Best Paint Brushes
The best paint brushes for use in interior and exterior home painting.
Besides paint, the painter needs brushes. The best brushes for plain work are what are called pound brushes (most of them weigh less than half a pound, but that is the name of them), which are round brushes nearly two inches in diameter and with bristles six inches long, when new. Next in value to these is an oval brush, two and a half inches wide. A great deal of house-painting is done with four- and five-inch flat brushes; the objection to these is that it is too hard work to use them properly; the paint should be well rubbed on, and you cannot do this with a very wide brush.
When using a new pound brush (or any brush with very long bristles) it is necessary to put a bridle on the brush. This consists in tying the bristles with an encircling band, and some do it by winding, the brush with cord; but the easiest way, and I think the best, is to wrap a piece of cloth around the brush, a piece say eight inches wide, and tie.it firmly first to the binding. Then with another piece of cord tie it around the bristles, say four inches from the end of the bristles, and two inches from the binding; then turn back the cloth, like a sleeve half turned inside out, and draw it tight, and tie it again around the binding. Trim it off, and the bridle is done. As the bristles wear short the bridle may be moved up, and finally removed. But don't buy a new brush with a bridle on it; take it off and see if the bristles are elastic and strong; soft, flabby bristles do not make a good brush. The best brush money can buy is a good investment.
For varnishing use an oval or flat varnish brush. These do not have so long bristles; for most work a brush two and one-half inches wide is large enough, though for flowing varnish on to a flat surface a four-inch flat brush is useful.
Of course, for painting sash a small brush is necessary; brushes made for this purpose are called "sash tools"; round brushes of various sizes, none very large. Some of these have a convex end, others are chiseled; a chisel end is one that has been clipped off from each of two sides so as to give an edge along the middle of the end of the brush. Oval brushes are generally finished with a chisel end,' especially oval varnish brushes; round and flat brushes not often, but flat varnish brushes have sometimes chisel ends. Some of these oval and flat bristle brushes are very useful in painting, especially about moldings and the like; from one to two and a half inches in width.
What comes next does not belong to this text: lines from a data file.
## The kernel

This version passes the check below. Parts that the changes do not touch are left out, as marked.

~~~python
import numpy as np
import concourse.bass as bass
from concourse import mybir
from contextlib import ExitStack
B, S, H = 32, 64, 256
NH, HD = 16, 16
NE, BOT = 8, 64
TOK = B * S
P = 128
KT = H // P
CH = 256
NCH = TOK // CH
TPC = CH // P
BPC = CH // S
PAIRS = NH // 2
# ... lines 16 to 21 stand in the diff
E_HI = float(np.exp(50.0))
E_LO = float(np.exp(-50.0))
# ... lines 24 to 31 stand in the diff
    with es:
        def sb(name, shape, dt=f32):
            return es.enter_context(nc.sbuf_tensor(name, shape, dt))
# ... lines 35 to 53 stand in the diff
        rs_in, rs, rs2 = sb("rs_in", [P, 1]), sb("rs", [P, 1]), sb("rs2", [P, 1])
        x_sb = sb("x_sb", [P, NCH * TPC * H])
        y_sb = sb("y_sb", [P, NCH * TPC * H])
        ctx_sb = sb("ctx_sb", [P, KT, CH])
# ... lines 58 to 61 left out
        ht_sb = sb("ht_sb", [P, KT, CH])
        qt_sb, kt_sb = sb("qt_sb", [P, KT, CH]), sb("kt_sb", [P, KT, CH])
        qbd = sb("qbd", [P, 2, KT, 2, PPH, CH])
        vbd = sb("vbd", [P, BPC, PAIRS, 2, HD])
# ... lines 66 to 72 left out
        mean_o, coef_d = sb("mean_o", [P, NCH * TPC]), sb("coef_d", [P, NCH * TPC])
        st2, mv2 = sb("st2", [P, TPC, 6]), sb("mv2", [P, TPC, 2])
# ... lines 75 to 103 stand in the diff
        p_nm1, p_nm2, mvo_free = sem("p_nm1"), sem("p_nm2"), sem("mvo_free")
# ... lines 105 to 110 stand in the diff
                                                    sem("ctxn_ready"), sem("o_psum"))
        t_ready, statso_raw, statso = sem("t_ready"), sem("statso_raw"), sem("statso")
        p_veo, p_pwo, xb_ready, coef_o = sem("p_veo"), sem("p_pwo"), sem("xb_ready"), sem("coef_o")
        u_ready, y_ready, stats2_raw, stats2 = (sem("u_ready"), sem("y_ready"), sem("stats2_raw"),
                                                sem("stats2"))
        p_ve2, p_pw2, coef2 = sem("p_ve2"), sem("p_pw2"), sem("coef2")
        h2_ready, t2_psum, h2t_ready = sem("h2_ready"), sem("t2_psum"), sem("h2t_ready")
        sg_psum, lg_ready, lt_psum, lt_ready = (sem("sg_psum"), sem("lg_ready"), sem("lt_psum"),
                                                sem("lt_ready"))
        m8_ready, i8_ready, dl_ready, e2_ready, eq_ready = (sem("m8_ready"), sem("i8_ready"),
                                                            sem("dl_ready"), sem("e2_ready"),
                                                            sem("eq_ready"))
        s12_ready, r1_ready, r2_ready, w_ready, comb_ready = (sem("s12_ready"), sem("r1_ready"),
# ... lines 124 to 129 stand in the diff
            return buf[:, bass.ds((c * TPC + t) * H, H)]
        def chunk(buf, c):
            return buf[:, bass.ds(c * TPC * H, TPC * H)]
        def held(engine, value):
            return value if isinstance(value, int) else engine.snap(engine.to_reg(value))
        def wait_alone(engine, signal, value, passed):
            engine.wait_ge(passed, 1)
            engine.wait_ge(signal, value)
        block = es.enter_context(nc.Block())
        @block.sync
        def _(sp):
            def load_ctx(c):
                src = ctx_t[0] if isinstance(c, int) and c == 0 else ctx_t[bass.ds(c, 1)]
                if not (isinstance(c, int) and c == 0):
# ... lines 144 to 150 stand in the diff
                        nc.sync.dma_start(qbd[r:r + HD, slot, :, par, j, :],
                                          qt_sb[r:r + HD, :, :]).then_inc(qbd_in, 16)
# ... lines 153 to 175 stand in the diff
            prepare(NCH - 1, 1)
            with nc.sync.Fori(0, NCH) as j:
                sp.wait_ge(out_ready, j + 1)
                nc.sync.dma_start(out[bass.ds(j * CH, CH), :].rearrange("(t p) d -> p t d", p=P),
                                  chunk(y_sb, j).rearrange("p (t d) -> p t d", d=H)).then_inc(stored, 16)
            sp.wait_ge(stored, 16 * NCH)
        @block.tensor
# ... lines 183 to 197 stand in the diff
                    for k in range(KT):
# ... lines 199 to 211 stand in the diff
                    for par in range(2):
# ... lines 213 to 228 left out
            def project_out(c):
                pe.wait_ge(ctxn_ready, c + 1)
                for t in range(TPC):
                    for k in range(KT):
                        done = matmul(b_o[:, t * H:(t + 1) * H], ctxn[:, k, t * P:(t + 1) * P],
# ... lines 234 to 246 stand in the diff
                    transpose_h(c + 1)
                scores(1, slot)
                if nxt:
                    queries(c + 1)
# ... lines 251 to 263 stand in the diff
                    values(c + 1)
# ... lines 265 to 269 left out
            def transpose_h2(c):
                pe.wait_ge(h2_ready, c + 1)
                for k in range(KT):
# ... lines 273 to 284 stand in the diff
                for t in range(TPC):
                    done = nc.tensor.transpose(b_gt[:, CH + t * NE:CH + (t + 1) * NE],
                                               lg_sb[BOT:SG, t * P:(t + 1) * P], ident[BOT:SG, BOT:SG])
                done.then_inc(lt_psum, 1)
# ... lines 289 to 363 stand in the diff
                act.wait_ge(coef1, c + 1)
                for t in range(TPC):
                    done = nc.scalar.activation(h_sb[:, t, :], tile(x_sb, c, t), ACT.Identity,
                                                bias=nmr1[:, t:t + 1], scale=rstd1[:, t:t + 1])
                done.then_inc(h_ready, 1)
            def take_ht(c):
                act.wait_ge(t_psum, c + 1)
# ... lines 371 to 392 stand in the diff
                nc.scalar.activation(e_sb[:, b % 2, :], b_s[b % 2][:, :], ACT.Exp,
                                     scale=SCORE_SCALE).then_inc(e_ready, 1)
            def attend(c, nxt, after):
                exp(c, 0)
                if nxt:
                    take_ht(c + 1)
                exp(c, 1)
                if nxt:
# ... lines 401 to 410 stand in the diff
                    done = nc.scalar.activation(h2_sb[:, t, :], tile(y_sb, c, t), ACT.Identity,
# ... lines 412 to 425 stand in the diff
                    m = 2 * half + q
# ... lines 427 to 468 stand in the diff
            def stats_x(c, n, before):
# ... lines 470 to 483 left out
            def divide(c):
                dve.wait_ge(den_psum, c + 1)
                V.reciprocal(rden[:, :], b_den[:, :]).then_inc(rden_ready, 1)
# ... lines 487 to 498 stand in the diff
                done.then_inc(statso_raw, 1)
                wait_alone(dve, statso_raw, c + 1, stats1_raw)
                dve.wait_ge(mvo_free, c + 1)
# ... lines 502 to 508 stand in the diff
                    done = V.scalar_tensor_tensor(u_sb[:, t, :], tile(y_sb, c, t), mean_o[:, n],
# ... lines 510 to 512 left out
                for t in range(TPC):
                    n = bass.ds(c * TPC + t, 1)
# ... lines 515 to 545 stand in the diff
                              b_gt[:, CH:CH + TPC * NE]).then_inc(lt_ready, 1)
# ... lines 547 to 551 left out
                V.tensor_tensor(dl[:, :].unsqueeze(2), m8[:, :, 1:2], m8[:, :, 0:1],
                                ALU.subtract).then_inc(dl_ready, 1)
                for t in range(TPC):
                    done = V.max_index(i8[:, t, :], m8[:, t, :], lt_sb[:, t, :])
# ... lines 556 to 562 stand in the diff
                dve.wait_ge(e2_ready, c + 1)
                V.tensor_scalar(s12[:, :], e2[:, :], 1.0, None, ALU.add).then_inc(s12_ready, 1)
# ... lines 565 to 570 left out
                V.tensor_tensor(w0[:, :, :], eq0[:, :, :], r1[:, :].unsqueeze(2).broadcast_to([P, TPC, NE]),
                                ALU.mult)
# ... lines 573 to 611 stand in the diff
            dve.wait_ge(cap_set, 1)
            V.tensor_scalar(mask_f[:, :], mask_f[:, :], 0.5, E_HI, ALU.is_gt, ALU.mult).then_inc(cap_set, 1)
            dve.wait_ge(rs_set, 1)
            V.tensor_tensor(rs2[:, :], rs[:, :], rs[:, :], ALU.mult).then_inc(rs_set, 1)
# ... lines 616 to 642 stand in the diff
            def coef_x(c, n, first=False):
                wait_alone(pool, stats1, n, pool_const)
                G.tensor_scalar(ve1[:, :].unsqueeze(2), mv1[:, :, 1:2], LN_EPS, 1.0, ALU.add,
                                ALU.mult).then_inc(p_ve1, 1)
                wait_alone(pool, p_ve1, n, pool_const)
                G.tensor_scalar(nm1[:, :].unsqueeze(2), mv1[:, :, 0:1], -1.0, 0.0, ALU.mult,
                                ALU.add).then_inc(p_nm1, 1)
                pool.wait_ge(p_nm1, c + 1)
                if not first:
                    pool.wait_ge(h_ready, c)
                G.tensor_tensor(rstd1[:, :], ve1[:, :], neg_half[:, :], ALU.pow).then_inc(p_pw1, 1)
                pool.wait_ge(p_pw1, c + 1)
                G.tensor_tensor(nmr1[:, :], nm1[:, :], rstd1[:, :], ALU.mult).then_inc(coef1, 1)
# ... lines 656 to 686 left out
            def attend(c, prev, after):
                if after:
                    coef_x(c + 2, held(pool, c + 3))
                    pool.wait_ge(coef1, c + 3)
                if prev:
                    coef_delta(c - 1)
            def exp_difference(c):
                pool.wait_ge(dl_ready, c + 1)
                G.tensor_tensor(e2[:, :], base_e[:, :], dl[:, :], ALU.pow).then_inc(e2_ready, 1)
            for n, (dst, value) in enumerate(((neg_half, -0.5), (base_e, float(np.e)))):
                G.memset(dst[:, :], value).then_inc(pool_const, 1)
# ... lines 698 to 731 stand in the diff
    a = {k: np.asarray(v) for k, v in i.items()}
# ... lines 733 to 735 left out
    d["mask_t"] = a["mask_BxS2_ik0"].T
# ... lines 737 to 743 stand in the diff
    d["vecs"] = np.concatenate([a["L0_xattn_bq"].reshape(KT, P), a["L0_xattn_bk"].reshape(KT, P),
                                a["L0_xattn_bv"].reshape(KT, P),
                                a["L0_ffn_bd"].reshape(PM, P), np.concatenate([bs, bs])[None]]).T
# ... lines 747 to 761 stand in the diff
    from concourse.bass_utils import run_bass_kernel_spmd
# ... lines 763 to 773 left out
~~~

In fact, a two-inch oval varnish brush is an exceedingly useful implement for a great variety of work. For flowing on varnish a soft, flat brush, made of camel's hair, is best; it is convenient to have one narrow, say one inch, one medium, two inches, one wide, four inches. Paint is not easily handled with these soft brushes. Besides these, painters use dusting brushes, of stiff bristles, loosely built, spreading like a broom; and for cleaning old paint they use ordinary scrubbing brushes, and sometimes steel wire brushes, which are scrubbing brushes with stiff steel wire instead of bristles; a good style is about three inches wide and six or eight inches long, with wires three inches long.